Pero hay una segunda razón susceptible de explicar el respaldo que conserva, a esta altura de su derrotero, el gobierno. No se vincula con la esperanza a la que venimos haciendo referencia sino al hartazgo y al rechazo que genera el kirchnerismo en vastos sectores de una ciudadanía estupefacta ante las evidencias —cada día más notorias— de que la administración del matrimonio K fue la responsable de un saqueo generalizado de los dineros públicos.

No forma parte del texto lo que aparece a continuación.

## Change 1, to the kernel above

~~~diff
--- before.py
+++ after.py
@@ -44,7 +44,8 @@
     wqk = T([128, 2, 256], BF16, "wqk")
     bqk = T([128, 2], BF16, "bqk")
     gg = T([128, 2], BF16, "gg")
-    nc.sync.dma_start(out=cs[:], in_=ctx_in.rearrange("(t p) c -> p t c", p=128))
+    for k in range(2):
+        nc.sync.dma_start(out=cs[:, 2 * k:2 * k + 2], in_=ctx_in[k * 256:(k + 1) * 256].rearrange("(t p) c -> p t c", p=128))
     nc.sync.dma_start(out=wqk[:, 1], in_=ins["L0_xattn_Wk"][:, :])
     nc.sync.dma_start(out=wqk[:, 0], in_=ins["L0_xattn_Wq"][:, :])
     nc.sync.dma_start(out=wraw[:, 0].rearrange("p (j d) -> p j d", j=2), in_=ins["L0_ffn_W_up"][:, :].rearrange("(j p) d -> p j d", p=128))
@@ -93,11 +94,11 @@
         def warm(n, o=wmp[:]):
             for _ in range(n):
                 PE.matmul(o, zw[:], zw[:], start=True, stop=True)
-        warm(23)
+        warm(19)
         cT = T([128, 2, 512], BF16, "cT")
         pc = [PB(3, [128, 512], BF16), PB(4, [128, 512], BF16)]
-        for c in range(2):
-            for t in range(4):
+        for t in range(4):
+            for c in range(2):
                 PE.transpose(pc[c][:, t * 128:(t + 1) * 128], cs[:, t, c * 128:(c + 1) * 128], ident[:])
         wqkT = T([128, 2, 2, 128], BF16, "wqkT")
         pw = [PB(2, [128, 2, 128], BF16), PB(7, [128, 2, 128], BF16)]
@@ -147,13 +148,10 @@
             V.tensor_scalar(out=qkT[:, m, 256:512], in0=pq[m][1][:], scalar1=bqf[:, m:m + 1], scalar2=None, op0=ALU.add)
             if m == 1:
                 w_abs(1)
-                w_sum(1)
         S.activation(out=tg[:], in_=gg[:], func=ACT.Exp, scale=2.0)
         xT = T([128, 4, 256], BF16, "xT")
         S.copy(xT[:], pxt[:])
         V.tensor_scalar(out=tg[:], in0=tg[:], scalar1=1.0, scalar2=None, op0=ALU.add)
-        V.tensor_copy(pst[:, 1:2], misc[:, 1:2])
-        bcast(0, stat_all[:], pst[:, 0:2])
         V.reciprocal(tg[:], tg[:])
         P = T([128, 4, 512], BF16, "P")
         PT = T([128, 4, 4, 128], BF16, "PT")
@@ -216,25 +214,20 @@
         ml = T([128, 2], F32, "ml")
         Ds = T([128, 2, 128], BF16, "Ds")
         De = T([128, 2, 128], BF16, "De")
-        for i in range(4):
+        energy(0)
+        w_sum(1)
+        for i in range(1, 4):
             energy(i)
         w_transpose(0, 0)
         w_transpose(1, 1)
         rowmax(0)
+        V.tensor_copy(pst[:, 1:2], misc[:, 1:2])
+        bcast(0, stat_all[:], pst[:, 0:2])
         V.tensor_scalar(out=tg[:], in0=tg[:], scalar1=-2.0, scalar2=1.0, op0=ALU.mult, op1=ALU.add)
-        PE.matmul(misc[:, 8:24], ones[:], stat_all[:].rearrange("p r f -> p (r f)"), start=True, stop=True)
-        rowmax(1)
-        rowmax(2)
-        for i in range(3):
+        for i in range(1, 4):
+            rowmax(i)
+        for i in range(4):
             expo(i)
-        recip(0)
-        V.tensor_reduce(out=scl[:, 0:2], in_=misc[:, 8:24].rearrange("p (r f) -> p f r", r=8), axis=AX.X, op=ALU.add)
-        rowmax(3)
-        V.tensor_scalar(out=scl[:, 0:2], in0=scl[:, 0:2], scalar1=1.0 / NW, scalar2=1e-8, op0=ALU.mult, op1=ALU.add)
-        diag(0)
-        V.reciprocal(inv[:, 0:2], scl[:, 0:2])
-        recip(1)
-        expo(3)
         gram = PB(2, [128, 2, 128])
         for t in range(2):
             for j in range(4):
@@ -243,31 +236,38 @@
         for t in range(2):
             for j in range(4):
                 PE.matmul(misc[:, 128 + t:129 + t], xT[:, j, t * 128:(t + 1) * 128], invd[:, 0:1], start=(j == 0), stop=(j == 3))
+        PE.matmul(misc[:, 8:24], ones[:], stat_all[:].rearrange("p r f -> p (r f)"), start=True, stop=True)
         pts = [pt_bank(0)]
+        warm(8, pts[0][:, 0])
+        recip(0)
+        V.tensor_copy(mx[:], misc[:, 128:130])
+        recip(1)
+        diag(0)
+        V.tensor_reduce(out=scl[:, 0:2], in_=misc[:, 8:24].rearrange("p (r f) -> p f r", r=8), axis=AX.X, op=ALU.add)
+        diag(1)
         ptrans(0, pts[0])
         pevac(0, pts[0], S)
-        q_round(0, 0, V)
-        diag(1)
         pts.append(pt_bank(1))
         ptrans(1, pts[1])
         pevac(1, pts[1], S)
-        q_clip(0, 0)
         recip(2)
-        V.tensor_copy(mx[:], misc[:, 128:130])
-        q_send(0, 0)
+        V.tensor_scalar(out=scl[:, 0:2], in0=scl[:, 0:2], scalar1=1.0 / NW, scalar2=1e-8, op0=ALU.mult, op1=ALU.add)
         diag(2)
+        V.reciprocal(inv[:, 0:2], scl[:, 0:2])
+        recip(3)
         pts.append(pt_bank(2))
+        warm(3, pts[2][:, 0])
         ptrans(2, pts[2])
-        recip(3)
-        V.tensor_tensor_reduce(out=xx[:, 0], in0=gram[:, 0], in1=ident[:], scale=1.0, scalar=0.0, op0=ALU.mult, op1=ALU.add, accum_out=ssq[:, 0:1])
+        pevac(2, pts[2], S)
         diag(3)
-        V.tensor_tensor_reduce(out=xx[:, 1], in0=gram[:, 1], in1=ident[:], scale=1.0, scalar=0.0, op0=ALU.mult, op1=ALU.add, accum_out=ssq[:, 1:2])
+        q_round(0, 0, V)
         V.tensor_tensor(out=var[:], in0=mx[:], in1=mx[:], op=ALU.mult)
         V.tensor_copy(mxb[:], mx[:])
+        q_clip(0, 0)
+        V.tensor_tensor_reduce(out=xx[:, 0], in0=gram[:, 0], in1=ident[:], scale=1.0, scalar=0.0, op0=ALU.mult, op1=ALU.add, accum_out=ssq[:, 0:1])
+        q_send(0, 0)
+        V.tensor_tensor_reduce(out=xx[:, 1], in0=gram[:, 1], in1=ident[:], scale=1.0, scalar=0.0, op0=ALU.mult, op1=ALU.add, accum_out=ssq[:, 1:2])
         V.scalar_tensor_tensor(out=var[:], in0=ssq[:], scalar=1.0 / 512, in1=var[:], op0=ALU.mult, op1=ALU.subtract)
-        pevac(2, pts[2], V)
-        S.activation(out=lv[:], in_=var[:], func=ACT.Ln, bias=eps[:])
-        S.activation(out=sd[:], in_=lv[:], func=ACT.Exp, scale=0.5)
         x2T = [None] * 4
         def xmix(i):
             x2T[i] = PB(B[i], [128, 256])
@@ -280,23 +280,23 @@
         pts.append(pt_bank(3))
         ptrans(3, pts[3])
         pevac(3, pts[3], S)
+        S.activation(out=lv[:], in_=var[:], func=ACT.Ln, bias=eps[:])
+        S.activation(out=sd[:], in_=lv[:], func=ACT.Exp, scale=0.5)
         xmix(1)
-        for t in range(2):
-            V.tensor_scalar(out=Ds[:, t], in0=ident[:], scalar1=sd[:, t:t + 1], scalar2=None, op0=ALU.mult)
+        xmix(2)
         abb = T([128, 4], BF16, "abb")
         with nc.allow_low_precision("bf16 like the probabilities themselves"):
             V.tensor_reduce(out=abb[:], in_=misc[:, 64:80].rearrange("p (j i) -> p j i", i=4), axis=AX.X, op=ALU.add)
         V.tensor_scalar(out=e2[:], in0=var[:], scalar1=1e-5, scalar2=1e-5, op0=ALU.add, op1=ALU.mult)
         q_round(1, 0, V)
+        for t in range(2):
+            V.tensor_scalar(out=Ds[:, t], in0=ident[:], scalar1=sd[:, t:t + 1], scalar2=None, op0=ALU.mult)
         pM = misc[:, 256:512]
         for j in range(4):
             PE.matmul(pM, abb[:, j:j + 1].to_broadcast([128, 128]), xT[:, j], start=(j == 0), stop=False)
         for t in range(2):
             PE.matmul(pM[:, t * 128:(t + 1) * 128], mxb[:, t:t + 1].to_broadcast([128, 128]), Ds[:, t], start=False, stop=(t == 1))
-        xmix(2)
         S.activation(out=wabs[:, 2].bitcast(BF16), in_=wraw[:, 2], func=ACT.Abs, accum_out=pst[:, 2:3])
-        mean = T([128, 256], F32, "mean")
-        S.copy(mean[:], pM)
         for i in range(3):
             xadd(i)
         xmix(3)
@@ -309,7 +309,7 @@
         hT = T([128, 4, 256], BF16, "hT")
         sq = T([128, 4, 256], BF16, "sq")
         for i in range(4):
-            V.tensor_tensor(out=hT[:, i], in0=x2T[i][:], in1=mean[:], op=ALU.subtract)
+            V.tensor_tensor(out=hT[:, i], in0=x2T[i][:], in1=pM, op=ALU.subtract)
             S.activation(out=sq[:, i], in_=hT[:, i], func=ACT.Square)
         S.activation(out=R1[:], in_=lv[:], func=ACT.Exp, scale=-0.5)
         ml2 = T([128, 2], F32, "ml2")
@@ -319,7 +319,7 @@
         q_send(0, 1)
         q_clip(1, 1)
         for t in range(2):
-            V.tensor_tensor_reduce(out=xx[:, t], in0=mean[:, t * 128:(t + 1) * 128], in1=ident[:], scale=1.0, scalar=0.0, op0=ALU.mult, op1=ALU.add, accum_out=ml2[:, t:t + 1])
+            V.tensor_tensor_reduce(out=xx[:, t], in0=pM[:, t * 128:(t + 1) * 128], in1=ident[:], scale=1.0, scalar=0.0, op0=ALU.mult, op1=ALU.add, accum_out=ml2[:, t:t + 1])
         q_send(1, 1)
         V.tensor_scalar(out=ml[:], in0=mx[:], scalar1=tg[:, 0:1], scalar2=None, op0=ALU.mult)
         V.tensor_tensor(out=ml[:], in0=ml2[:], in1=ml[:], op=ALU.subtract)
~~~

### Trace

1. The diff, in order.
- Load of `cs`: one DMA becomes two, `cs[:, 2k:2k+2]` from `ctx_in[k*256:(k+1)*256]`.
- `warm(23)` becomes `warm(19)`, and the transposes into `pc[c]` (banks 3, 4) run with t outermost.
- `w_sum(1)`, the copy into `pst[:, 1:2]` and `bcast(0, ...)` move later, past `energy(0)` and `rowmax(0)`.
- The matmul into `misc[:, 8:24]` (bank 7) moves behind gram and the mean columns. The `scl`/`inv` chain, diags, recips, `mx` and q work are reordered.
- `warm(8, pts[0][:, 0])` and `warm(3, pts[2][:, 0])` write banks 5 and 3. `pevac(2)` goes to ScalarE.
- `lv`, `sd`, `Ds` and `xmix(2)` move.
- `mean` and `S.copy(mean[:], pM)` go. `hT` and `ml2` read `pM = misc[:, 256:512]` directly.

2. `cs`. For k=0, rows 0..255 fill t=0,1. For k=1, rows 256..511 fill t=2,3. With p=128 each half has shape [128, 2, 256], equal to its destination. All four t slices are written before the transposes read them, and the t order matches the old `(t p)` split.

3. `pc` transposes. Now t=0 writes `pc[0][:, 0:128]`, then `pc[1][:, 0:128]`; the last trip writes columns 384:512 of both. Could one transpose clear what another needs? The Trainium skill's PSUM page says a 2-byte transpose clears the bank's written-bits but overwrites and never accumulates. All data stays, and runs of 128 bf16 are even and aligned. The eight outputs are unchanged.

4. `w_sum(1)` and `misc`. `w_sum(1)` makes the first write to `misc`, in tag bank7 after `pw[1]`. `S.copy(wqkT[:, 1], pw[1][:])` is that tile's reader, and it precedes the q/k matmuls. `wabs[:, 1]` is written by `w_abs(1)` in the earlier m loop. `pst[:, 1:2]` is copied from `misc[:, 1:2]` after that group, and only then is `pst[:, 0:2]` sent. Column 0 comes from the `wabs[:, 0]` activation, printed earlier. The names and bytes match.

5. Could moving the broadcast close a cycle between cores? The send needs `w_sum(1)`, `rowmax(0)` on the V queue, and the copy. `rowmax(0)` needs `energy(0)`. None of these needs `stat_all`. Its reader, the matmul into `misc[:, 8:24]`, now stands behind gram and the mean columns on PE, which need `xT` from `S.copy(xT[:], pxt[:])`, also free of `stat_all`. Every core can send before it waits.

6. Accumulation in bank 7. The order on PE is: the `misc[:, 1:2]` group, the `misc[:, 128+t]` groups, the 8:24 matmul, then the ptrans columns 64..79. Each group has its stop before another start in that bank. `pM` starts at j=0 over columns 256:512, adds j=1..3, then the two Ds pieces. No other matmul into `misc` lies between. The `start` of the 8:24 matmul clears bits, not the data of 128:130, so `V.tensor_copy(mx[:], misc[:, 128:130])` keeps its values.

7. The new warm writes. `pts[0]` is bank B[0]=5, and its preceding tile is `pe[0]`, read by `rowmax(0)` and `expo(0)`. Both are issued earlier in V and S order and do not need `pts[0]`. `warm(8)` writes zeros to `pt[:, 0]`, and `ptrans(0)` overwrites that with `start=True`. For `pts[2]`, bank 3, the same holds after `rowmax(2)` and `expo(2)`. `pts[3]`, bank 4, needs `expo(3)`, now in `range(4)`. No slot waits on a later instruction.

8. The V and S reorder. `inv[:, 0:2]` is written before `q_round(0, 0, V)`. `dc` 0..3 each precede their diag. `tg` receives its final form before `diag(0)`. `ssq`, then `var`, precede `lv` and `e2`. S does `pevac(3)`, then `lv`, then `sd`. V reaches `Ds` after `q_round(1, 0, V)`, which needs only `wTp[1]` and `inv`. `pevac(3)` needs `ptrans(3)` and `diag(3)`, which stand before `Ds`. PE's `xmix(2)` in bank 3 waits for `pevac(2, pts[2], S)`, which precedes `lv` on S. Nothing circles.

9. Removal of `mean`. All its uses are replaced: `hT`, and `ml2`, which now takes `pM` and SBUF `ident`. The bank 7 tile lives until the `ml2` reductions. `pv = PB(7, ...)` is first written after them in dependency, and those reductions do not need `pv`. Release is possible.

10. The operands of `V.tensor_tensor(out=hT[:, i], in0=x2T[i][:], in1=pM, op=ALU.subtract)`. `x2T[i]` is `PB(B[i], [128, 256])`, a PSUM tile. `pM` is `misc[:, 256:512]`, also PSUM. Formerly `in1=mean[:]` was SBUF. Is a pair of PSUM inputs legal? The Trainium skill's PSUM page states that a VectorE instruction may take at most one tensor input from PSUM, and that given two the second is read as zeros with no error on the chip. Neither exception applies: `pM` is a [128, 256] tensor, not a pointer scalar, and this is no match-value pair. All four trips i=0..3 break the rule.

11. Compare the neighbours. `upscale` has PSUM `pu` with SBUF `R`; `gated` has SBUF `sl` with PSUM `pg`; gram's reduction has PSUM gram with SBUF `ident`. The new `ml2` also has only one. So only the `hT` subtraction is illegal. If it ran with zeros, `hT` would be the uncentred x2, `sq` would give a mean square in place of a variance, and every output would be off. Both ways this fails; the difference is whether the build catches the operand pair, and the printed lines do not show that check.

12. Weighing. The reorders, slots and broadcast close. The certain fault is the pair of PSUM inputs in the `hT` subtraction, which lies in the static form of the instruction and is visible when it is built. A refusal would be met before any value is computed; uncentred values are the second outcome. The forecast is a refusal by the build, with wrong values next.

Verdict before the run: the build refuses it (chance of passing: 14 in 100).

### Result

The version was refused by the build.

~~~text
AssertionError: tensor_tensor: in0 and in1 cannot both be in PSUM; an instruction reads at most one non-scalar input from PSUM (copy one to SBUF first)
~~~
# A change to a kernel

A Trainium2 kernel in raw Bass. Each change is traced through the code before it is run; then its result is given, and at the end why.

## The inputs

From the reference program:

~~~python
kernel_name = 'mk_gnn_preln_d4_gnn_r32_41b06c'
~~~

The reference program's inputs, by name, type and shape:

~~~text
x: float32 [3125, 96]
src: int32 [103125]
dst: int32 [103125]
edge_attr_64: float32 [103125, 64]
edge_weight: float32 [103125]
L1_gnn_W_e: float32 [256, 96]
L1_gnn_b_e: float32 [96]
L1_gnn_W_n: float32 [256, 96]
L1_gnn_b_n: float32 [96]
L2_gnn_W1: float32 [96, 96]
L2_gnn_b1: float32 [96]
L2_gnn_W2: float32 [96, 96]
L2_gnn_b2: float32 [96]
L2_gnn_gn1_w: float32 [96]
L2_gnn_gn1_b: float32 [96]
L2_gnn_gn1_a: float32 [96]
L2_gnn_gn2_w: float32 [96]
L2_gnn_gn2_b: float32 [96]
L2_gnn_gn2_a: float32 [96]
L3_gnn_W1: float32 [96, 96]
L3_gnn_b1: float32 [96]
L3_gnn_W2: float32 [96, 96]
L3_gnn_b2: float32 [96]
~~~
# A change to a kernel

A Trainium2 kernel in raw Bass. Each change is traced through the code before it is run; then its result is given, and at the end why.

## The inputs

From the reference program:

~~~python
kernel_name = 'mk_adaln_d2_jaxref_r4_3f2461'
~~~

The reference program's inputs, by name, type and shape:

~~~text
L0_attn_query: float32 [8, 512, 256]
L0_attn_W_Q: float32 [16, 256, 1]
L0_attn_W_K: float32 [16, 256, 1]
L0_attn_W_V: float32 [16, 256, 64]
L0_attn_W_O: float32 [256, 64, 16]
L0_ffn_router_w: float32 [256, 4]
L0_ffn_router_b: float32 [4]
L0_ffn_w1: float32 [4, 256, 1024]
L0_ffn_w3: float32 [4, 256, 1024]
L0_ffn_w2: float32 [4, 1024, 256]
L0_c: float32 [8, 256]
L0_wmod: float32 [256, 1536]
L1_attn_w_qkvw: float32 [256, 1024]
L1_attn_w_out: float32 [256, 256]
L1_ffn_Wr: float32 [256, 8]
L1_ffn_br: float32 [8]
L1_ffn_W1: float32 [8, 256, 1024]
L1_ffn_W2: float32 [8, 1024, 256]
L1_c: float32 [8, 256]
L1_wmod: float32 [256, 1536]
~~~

Todavía resonaban los ecos de Báez Jr. y sus amiguitos contando descaradamente billetes verdes al por mayor en La Rosadita cuando fue descubierto, de manera insólita, el brazo derecho de Julio De Vido, con U$ 8,7 MM en su poder. Más allá de lo que determine la Justicia, una parte del país ya se ha hecho composición de lugar y tiene un veredicto respecto de la corrupción kirchnerista. A medida que crecen los escándalos en que se hallan involucrados Cristina Fernández, Julio De Vido, Lázaro Báez, Cristóbal López, y vaya a saber uno cuantos más, aumenta el estupor de la gente.

La esperanza de un futuro mejor y la toma de distancias de todo lo que huela a kirchnerismo explican en buena medida el por qué hoy 60 % de los argentinos, poco más o menos, continúan extendiéndole un voto de confianza a Macri.